Tem gente que entra em um ambiente e sai igual entrou.

E tem gente que entra… e sai carregando o peso invisível de todo mundo.


Se você absorve tudo das pessoas, talvez já tenha vivido cenas assim:


Você encontra alguém por alguns minutos… e de repente seu humor muda, seu corpo pesa, sua energia cai.

Você escuta um desabafo… e passa o resto do dia como se o problema fosse seu.

Você está bem… até cruzar com certas pessoas — e algo dentro de você se embaralha.


Não é “coisa da sua cabeça”.

É sensibilidade. É percepção. Mas, sem limites, isso vira sobrecarga.


Quando sentir demais começa a te esgotar


Imagine uma esponja mergulhada em água.

Ela não escolhe o que absorver… apenas absorve.


Agora imagine viver assim emocionalmente.


Você acolhe. Você entende. Você sente.

Mas, aos poucos, vai se esquecendo de devolver ao mundo o que não é seu.


E então surgem sinais silenciosos:


  • Cansaço sem explicação

  • Irritação que não parece sua

  • Vontade de se isolar

  • Sensação de estar “pesado” depois de certas interações


É como se sua energia estivesse sempre ocupada… mas nunca abastecida.


O perigo de não impor limites


Muita gente confunde limite com dureza.Mas limite não afasta amor — protege presença.


Dizer “não” não te torna frio.

Se afastar não te torna egoísta.

Escolher com quem você compartilha sua energia é um ato de cuidado, não de rejeição.


Quando você não coloca limites, o mundo coloca por você… através do cansaço, da ansiedade, do esgotamento.

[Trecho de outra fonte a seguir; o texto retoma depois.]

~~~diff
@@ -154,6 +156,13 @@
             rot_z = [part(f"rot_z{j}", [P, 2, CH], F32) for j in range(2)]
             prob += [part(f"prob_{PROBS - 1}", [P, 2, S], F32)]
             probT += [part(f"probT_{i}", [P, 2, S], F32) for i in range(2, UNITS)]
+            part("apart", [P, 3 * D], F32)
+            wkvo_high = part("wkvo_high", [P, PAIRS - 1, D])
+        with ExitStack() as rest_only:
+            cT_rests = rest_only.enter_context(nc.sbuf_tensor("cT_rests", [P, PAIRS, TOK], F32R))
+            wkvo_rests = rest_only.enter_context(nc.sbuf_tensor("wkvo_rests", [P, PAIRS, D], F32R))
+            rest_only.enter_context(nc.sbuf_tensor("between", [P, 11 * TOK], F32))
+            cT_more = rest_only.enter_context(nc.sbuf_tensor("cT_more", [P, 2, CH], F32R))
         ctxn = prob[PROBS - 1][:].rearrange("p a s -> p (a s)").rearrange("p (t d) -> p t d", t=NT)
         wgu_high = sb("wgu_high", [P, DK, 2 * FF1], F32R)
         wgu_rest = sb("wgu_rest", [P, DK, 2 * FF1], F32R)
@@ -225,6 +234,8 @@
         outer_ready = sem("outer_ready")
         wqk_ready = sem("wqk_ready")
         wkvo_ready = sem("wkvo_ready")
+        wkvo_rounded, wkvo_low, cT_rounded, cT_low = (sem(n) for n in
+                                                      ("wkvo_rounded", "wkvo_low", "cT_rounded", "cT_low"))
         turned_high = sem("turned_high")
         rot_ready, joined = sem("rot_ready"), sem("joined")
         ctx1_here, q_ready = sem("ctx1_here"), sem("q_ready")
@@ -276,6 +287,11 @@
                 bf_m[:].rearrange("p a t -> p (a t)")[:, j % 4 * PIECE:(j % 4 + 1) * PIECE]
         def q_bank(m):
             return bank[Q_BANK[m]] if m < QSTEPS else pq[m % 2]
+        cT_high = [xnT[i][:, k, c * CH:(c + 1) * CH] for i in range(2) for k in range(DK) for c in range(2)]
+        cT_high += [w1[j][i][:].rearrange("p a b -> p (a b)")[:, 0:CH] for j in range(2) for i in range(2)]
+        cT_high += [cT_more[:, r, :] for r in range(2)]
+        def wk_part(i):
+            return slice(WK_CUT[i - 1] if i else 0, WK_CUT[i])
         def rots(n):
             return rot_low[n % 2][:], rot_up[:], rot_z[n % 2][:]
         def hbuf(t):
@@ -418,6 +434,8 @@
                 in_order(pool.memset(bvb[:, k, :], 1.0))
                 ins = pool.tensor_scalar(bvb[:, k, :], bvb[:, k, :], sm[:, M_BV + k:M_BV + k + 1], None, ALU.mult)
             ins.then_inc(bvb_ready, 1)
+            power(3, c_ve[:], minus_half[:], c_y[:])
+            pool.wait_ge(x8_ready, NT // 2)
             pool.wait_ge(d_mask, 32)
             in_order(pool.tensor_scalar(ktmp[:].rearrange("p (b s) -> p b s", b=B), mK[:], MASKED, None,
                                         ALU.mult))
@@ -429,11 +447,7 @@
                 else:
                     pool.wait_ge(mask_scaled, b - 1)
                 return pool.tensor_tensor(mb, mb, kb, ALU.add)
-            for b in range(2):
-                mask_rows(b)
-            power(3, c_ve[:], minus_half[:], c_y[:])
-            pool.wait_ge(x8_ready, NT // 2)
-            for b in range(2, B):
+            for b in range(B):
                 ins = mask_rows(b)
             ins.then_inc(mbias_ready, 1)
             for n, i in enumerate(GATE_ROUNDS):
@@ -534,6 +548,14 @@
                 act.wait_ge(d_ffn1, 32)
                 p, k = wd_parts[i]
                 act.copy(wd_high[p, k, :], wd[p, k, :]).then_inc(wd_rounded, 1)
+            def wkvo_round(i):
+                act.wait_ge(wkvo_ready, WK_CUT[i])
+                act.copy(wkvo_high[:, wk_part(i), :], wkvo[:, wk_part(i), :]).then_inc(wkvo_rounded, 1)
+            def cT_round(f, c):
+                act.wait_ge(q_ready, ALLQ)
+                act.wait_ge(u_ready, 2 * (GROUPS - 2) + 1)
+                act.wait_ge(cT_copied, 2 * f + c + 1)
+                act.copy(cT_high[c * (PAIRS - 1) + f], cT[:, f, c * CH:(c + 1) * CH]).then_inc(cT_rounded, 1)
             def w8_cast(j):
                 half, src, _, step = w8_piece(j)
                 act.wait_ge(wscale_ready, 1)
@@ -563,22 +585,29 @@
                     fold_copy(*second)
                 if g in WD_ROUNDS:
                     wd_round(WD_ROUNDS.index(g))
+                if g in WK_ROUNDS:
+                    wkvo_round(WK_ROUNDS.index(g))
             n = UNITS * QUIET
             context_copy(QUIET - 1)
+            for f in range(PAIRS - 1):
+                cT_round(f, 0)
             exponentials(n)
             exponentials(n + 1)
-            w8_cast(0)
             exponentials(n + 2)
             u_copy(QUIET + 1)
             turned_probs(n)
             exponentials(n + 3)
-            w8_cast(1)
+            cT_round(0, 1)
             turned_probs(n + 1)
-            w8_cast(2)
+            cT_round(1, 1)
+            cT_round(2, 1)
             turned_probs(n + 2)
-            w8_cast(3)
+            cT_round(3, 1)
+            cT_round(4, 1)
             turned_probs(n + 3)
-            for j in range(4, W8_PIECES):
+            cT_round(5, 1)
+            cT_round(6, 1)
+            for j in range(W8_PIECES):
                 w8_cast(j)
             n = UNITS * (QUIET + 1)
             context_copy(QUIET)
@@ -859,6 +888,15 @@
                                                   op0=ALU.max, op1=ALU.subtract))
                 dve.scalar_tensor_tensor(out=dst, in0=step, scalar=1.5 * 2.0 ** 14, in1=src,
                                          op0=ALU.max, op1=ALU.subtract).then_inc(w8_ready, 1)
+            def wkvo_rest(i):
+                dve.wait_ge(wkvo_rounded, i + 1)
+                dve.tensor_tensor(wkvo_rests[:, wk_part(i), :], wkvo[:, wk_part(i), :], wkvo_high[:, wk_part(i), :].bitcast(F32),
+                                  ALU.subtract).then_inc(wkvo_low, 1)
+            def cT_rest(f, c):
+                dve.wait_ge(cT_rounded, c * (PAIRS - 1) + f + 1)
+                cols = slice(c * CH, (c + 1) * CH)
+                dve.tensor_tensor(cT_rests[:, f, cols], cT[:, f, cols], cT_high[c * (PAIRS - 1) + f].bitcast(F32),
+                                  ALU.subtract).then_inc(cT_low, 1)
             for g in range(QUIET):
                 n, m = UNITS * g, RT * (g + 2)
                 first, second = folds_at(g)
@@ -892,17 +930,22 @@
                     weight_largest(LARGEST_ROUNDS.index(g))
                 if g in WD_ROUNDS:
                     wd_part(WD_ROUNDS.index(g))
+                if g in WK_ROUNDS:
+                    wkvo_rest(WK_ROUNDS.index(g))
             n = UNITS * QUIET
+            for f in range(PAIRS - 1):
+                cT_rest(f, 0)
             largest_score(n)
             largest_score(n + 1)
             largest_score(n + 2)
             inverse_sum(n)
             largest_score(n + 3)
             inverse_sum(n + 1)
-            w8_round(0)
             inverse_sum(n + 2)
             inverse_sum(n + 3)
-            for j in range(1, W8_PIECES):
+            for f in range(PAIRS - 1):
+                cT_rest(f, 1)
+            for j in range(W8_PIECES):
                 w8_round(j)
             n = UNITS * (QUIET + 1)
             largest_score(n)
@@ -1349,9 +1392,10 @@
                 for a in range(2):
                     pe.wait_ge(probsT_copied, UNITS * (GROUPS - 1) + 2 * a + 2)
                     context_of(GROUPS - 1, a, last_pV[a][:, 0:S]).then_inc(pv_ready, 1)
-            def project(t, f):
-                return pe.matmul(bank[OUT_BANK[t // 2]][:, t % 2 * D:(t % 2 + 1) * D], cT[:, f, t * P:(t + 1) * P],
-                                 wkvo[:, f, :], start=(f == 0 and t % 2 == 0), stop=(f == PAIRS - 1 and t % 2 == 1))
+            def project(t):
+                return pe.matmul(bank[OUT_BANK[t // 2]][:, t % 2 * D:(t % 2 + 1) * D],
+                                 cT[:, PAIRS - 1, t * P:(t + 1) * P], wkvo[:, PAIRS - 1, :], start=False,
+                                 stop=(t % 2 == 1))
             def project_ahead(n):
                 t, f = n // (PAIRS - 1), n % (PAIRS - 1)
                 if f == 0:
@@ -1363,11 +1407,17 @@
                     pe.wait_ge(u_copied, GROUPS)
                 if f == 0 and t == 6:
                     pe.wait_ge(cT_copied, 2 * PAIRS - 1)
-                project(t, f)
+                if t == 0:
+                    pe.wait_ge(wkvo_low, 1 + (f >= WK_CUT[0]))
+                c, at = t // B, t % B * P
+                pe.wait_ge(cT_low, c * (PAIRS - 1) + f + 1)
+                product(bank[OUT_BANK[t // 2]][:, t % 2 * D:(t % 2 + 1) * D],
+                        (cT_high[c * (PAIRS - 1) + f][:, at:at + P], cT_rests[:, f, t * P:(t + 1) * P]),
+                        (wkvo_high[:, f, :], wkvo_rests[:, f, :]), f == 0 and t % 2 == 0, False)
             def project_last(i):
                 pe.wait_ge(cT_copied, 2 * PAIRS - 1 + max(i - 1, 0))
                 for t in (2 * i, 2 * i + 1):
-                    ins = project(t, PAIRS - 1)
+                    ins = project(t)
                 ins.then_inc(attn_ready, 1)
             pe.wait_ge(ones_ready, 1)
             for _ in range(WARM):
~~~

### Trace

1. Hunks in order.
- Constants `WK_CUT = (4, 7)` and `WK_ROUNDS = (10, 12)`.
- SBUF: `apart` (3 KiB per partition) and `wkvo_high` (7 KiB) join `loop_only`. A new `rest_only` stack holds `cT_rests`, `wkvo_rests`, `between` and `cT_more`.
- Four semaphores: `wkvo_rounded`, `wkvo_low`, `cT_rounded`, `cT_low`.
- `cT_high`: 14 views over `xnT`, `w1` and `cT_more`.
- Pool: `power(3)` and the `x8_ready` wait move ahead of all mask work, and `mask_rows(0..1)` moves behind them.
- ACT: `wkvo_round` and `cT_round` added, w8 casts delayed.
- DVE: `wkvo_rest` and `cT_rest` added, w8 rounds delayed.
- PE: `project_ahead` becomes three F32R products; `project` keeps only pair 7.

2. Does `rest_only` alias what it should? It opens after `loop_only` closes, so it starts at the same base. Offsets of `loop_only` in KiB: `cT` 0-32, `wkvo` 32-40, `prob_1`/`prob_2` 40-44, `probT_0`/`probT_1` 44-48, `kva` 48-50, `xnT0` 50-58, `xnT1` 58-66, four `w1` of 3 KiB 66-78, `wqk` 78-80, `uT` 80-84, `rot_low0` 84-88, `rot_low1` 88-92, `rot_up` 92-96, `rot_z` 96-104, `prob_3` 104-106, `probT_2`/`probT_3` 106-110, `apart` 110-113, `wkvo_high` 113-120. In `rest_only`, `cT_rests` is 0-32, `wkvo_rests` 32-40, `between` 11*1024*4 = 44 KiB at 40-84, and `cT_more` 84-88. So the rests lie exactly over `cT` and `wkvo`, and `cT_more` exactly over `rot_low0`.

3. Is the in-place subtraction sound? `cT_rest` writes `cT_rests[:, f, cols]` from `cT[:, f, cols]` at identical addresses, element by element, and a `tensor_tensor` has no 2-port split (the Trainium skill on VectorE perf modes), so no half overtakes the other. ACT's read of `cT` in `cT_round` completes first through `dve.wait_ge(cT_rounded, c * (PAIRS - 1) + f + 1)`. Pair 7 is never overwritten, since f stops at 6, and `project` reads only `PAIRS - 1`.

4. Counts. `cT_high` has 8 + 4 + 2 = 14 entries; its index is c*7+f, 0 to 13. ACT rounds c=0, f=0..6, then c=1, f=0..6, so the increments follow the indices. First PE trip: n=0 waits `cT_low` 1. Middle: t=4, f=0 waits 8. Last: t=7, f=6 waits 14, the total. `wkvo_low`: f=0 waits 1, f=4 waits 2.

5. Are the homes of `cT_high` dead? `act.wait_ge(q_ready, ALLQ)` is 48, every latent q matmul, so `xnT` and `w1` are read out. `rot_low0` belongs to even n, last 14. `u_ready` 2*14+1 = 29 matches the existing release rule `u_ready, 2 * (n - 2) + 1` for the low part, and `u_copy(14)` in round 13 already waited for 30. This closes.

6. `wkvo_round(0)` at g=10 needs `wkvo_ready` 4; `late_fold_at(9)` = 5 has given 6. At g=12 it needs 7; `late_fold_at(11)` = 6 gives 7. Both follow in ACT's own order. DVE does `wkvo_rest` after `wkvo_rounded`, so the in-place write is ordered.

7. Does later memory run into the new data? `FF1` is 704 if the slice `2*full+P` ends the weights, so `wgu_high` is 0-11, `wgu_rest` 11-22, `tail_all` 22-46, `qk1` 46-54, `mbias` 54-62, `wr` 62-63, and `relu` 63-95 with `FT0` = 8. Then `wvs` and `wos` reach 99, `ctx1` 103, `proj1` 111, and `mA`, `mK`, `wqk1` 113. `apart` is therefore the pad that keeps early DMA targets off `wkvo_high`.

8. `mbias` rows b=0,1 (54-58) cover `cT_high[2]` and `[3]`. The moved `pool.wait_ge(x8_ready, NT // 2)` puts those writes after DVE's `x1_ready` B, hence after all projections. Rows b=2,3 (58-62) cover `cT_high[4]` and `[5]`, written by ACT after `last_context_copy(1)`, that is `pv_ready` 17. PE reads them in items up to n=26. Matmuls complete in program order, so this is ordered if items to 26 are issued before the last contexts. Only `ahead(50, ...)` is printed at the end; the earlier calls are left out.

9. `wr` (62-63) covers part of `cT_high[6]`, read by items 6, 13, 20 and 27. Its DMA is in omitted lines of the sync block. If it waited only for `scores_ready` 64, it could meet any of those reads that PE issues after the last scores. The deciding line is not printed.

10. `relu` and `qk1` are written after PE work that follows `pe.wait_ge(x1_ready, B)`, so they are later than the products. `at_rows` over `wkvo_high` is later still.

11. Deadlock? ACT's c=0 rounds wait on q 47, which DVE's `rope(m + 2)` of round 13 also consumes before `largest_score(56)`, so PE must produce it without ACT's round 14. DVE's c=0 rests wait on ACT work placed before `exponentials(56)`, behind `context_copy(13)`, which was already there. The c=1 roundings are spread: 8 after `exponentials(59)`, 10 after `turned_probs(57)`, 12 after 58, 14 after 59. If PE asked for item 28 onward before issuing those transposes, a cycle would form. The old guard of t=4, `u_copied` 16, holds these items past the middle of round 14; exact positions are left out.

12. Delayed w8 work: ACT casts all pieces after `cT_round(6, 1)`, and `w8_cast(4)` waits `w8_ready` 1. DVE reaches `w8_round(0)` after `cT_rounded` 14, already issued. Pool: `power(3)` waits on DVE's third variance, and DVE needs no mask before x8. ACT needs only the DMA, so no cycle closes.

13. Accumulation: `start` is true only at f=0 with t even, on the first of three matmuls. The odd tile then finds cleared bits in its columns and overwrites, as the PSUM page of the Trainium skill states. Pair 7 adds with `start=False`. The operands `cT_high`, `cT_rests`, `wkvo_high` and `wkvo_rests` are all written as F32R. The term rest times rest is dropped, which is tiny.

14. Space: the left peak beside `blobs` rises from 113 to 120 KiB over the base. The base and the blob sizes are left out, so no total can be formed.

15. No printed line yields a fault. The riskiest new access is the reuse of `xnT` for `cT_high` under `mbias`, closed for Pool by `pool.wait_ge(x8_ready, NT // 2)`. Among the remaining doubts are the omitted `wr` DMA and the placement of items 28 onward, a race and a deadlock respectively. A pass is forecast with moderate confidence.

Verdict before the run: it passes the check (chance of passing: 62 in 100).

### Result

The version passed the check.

Um exemplo simples (e comum)


Você tem um amigo que sempre te procura para reclamar da vida.

Você escuta, aconselha, acolhe.


No começo, parece leve.

Depois, você percebe que toda conversa termina com você drenado… enquanto a outra pessoa sai aliviada.


Você começa a evitar responder mensagens, sente culpa por isso, mas também não tem energia para continuar.


Isso não é falta de amor.

É falta de limite.


O que muda quando você se escolhe


Quando você começa a se respeitar energeticamente, algo curioso acontece:

  • Você continua sendo empático… mas não se perde no outro

  • Você escuta… sem carregar

  • Você ajuda… sem se esgotar

  • Você se afasta… sem culpa


E principalmente: você aprende que nem toda energia precisa ser acolhida por você.


Como começar a se proteger


Não precisa ser radical. Comece com pequenos movimentos:


  • Observe como você se sente depois das pessoas

  • Diminua o tempo com quem te drena

  • Crie pausas para se reconectar com você

  • Permita-se dizer “hoje não posso”

  • Entenda que se afastar também é um ato de amor próprio


Um lembrete importante


Você não veio ao mundo para carregar tudo.Você veio para viver, sentir, crescer… mas também para se preservar.


Ser sensível é um dom.Mas sem consciência, vira um peso.


Aprender a se proteger não te afasta das pessoas certas —apenas filtra o que nunca foi seu para carregar.

E, aos poucos, você deixa de ser esponja…e se torna fonte.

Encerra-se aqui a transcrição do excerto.